Tumbling markets and soaring inflation are weighing on Americans’ retirement expectations, and the picture isn’t looking pretty.
By almost all metrics, the country’s plans for retirement are getting grimmer, according to financial services firm Northwestern Mutual’s latest research on retirement planning. Chief among the findings — which were released Tuesday — is that savers say they now believe they’ll need a whopping $1.25 million in order to retire comfortably.
That amounts to a 20% increase from 2021 and a 32% increase from February 2020 (which was pre-pandemic).
“It’s a period of uncertainty for many people, driven largely by rising inflation and volatility in the markets,” Christian Mitchell, executive vice president at Northwestern Mutual, said in a news release.
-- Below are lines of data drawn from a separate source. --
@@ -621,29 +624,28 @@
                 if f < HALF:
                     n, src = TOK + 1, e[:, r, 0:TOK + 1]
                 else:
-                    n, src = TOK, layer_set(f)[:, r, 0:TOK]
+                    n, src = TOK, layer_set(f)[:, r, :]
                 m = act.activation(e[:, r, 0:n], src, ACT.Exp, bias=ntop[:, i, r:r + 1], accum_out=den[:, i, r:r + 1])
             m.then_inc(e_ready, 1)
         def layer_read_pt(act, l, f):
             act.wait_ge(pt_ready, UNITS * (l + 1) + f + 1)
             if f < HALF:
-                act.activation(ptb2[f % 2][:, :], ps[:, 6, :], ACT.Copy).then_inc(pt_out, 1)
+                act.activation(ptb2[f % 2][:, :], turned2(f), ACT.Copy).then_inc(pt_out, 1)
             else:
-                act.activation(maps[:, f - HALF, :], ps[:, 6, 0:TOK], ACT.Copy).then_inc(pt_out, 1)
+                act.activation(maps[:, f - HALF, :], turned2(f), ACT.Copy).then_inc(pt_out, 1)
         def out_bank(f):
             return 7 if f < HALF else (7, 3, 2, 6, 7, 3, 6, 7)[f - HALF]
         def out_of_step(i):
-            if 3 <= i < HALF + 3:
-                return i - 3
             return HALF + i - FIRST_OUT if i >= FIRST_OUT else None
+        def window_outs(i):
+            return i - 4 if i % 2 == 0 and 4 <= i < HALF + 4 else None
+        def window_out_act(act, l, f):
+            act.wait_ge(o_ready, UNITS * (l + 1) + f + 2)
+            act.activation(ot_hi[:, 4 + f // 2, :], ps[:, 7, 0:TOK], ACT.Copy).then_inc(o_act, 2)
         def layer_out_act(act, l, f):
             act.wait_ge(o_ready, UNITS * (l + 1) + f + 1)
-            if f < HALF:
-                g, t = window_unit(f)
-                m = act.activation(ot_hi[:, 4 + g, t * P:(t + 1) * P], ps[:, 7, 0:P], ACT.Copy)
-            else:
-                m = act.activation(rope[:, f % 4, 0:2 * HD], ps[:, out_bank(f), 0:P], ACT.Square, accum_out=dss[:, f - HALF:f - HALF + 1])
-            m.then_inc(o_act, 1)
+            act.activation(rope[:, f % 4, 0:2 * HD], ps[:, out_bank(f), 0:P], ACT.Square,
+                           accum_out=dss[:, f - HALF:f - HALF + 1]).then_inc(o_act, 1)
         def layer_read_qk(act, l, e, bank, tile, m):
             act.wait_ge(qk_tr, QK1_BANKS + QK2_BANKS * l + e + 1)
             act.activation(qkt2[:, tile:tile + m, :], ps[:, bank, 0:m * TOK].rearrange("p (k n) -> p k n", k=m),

How much money do you need to retire?
Retirement can be expensive. Major costs include health care, housing, utilities and food — and that's just for the basics.
In Northwestern Mutual's poll, 52% of respondents said they didn't know how much they needed to retire comfortably. Some 17% said they anticipated needing at least $1 million. (Of all respondents, the average amount needed to retire comfortably came out to $1.25 million.)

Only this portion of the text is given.